Segment Open

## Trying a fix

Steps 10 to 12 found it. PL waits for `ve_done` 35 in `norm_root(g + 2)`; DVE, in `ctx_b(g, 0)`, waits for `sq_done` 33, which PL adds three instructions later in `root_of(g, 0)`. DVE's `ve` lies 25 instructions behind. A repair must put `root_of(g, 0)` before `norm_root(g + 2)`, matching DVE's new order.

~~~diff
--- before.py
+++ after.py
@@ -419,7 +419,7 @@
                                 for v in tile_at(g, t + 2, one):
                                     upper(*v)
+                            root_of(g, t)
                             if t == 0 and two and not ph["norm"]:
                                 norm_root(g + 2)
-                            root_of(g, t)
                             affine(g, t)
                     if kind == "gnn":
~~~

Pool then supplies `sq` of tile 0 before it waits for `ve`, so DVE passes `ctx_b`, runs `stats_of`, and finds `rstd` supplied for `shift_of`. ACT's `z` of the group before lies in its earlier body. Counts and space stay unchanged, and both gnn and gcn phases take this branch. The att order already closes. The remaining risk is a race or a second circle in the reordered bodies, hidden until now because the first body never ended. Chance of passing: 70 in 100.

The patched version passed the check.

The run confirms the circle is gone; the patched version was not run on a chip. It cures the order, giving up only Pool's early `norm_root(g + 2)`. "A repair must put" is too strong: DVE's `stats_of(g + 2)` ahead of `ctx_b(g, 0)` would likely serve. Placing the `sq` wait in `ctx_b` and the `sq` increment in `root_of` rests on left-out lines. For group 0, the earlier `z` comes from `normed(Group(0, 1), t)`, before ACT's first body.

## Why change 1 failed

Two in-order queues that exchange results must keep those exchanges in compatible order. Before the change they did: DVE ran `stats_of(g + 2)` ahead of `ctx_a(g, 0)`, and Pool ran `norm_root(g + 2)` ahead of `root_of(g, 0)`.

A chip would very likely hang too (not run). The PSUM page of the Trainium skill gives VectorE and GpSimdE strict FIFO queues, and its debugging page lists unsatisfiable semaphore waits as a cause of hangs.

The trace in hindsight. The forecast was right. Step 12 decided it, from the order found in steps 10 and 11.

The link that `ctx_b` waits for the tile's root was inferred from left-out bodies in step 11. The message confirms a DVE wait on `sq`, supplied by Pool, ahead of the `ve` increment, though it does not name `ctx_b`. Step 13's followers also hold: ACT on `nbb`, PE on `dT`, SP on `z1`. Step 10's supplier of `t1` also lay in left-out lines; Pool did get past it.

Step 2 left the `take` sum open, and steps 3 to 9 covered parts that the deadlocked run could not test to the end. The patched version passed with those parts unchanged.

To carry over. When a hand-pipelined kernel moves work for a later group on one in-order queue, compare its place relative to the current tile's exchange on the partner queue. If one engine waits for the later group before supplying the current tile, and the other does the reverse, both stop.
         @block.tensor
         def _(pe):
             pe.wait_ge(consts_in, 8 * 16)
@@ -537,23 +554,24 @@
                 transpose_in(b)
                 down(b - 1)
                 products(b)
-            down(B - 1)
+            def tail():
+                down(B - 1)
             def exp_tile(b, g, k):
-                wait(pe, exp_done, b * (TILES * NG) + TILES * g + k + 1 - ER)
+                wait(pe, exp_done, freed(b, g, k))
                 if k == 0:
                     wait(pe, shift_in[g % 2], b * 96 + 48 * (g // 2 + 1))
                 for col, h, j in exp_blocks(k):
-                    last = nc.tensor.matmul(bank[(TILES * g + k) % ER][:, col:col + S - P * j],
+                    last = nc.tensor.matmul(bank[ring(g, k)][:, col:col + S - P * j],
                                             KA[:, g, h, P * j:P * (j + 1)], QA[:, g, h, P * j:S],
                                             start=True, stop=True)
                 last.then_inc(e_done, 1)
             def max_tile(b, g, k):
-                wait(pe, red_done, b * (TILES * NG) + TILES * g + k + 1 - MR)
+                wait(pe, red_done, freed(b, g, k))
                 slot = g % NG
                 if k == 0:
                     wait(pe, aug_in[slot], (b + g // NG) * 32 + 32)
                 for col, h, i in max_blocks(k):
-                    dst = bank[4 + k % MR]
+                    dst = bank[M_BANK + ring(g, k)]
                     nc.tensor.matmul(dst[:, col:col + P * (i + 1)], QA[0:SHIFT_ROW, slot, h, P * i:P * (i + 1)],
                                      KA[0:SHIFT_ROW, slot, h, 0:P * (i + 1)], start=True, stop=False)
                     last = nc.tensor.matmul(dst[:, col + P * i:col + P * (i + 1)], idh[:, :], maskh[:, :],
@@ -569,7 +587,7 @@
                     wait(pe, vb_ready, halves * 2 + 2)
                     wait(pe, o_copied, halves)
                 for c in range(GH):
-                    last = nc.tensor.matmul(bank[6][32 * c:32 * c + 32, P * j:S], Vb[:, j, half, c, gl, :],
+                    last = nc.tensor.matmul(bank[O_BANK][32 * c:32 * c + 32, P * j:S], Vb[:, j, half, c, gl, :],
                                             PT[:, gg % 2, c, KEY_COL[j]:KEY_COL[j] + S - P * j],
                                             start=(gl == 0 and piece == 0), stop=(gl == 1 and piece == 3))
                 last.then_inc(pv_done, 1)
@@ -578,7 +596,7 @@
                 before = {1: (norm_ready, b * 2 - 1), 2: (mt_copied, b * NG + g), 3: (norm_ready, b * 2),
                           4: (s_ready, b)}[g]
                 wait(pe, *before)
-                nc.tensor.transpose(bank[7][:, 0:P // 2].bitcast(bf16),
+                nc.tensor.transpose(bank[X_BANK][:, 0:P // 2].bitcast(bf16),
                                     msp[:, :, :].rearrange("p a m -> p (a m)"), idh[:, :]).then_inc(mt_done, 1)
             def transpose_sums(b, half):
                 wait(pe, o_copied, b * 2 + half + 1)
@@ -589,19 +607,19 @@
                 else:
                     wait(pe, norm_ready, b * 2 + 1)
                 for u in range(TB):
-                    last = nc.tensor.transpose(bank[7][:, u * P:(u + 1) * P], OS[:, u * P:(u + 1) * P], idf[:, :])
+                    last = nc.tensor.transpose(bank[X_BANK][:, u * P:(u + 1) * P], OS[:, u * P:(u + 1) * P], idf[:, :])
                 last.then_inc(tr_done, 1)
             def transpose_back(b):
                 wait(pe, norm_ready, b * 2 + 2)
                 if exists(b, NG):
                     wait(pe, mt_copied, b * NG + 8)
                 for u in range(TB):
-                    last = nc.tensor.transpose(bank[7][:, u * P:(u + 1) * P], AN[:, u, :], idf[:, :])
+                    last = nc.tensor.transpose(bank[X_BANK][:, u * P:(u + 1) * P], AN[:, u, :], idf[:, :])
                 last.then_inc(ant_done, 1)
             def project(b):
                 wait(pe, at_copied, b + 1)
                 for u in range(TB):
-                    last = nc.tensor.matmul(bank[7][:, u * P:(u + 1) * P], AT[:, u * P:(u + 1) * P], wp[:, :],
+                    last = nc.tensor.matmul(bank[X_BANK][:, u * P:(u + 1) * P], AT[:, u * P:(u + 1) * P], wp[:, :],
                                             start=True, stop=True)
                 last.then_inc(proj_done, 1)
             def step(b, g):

Segment Closed

Lines holding the word "start" should be counted across the entries; state only how many there are.

4